Use the ATLAS framework for adversarial ML threats: - Reconnaissance (learning about the system) - Resource Development (building attacks) - Initial Access (entering the system) - Execution (running attacks) - Persistence (maintaining access) - Privilege Escalation (expanding capability) - Defense Evasion (avoiding detection) - Discovery (learning more) - Collection (gathering data) - Exfiltration (extracting data) - Impact (causing harm)

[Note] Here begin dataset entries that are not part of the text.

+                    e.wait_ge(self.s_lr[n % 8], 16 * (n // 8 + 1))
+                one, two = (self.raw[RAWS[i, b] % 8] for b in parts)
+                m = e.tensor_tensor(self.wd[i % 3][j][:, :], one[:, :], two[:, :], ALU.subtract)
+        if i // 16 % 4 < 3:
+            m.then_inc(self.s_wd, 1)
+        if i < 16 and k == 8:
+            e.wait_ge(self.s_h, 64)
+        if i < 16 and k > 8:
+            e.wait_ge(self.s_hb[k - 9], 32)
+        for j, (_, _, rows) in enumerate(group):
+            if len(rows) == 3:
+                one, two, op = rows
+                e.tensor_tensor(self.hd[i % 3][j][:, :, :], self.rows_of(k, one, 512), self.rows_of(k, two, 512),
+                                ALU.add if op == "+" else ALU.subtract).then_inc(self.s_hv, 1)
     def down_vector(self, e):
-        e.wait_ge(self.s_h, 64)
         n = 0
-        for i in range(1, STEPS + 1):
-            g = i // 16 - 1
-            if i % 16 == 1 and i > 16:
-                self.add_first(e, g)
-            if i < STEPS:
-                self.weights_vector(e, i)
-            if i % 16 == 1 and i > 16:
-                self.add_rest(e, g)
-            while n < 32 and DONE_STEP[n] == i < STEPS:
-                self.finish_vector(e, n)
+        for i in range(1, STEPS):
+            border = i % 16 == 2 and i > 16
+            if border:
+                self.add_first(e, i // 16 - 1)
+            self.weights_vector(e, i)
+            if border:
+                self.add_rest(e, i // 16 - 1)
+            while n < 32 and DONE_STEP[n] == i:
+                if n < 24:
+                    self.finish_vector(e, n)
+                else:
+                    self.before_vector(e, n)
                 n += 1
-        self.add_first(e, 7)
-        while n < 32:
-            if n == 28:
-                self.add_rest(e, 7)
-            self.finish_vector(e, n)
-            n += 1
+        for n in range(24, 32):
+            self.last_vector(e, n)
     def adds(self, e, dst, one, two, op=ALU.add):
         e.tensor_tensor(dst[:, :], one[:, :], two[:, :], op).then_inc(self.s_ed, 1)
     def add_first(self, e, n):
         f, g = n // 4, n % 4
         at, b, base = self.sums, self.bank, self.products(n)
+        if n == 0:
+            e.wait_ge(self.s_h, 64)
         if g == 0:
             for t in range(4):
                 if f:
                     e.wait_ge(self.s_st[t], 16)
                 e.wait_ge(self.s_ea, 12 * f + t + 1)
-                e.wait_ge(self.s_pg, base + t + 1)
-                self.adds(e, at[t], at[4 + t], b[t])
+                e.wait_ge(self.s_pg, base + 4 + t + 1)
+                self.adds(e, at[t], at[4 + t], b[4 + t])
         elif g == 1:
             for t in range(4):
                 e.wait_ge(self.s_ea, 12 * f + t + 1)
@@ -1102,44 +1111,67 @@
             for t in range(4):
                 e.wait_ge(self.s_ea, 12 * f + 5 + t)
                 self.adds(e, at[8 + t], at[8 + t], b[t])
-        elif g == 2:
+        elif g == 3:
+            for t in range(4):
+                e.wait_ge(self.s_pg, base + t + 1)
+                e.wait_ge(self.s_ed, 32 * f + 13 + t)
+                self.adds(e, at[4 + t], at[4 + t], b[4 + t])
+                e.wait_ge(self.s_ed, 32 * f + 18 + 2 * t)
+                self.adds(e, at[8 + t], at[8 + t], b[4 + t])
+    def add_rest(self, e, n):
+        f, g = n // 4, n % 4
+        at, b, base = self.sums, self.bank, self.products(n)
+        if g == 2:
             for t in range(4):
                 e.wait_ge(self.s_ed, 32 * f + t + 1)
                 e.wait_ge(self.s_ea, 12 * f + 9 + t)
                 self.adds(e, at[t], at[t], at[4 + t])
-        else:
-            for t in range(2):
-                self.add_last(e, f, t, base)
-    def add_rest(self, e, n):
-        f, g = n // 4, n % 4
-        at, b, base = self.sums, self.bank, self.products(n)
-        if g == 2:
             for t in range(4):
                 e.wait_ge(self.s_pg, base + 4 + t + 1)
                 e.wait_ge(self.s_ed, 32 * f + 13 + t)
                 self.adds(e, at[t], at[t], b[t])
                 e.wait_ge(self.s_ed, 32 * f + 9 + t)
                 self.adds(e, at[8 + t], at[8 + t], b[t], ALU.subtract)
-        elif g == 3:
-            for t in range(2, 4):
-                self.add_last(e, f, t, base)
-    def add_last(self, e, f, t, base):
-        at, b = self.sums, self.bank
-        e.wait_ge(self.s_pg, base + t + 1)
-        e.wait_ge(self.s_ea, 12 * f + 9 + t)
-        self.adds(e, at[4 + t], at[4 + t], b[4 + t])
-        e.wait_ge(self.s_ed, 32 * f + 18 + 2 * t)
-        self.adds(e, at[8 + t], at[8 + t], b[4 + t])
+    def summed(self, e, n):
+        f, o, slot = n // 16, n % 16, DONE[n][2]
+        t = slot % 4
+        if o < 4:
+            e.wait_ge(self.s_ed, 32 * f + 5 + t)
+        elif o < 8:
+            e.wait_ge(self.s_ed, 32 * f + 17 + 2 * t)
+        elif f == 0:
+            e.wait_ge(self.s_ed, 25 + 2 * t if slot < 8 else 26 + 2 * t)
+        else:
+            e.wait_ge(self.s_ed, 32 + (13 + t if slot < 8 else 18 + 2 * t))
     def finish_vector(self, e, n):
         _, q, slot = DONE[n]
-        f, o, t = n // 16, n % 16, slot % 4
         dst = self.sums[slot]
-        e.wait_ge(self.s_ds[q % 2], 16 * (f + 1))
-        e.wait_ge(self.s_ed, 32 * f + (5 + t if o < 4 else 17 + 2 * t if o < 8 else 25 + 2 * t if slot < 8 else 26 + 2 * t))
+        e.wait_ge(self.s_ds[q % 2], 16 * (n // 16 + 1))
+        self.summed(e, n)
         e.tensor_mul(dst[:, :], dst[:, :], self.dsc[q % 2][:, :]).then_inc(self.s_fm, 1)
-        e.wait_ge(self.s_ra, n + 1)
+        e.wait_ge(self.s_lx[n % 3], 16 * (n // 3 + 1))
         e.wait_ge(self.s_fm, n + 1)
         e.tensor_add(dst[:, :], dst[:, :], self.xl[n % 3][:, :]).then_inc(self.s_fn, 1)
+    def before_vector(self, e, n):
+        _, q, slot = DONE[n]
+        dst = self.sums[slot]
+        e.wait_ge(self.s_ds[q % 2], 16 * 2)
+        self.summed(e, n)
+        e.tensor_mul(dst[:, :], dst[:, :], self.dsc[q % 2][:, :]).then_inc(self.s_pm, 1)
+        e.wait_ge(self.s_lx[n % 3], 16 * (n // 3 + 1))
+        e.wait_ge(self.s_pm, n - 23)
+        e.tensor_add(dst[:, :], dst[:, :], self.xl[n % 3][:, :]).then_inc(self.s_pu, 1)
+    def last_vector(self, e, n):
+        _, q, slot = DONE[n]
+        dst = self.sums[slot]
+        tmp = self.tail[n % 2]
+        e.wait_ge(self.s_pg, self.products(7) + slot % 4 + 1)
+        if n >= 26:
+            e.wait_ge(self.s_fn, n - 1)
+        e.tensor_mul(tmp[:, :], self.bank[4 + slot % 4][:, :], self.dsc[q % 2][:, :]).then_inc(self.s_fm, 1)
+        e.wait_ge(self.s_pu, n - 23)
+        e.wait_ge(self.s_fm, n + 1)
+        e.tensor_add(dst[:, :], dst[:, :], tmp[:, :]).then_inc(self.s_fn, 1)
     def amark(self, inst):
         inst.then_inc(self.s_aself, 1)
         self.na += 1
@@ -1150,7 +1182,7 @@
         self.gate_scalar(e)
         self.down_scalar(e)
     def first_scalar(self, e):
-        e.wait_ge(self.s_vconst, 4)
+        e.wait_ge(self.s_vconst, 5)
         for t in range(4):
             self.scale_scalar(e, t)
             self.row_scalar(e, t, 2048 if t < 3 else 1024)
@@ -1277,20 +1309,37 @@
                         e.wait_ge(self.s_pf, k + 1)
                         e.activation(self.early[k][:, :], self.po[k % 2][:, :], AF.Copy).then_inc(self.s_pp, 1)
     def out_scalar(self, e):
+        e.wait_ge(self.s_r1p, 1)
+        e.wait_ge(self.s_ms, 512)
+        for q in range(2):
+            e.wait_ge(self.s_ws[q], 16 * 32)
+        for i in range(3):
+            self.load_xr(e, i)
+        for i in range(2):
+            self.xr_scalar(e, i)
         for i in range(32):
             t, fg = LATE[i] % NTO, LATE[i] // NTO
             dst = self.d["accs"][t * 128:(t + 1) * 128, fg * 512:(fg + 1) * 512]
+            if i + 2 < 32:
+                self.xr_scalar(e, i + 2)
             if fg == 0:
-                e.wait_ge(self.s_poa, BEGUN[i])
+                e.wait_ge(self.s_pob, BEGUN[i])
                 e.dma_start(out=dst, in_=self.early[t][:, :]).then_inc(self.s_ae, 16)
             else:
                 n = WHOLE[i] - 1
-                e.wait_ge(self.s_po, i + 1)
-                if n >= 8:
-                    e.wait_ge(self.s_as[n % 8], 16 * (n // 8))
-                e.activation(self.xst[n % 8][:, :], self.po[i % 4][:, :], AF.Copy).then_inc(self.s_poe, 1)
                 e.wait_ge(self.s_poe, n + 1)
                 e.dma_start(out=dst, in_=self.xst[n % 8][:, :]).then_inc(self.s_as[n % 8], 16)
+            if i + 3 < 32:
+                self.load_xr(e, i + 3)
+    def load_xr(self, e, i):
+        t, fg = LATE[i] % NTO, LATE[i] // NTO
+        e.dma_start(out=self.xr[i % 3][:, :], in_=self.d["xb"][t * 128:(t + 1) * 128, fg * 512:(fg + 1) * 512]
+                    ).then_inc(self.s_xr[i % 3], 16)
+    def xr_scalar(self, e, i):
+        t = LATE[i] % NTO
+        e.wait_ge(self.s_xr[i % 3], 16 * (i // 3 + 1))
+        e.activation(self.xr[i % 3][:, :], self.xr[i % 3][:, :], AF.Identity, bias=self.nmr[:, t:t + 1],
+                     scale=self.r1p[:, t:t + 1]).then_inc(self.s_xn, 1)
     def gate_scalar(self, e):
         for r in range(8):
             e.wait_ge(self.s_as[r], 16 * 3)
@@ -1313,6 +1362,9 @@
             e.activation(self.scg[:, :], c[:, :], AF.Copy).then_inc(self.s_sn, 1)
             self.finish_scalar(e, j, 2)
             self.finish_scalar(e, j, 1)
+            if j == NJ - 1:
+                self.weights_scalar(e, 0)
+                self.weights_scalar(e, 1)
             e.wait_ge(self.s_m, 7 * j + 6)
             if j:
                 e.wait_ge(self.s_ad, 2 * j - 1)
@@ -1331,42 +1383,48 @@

→ See atlas.mitre.org for detailed techniques


Threat Model Documentation Template

# AI System Threat Model

## System Overview
- **Name:** 
- **Risk Tier:**
- **Purpose:**
- **Users:**
- **Data Sources:**
- **Outputs/Actions:**

## Architecture Diagram
[Include data flow diagram]

## Trust Boundaries
| Boundary | Description | Key Risks |
|----------|-------------|-----------|
| | | |

## Upstream Threats
| Source | Threat | Likelihood | Impact | Controls |
|--------|--------|------------|--------|----------|
| | | | | |

## AI Core Threats
| Component | Threat | Likelihood | Impact | Controls |
|-----------|--------|------------|--------|----------|
| | | | | |

## Downstream Threats
| Destination | Threat | Likelihood | Impact | Controls |
|-------------|--------|------------|--------|----------|
| | | | | |

## Human Process Threats
| Process | Threat | Likelihood | Impact | Controls |
|---------|--------|------------|--------|----------|
| | | | | |

## Residual Risks
| Risk | Acceptance Rationale |
|------|---------------------|
| | |

## Review Schedule
- **Last Review:**
- **Next Review:**
- **Trigger for Ad-hoc Review:**

Key Takeaways

  1. AI doesn't exist in isolation — threat model the full supply chain
  2. Risk tier determines depth — LOW needs basic analysis, CRITICAL needs comprehensive
  3. Include upstream systems — compromised inputs compromise AI
  4. Include downstream systems — AI failures cascade
  5. Include humans — over-reliance is a threat
  6. Use established frameworks — STRIDE-AI, ATLAS, attack trees
  7. Document and review — threat models age; update them

Adapting This Template

This template is a starting point. Your threat model needs to reflect:

  • Your specific architecture
  • Your regulatory environment
  • Your risk appetite
  • Your operational context
  • Your existing controls

The framework provides principles. You provide the specifics.

AI Runtime Behaviour Security, 2026 (Jonathan Gill).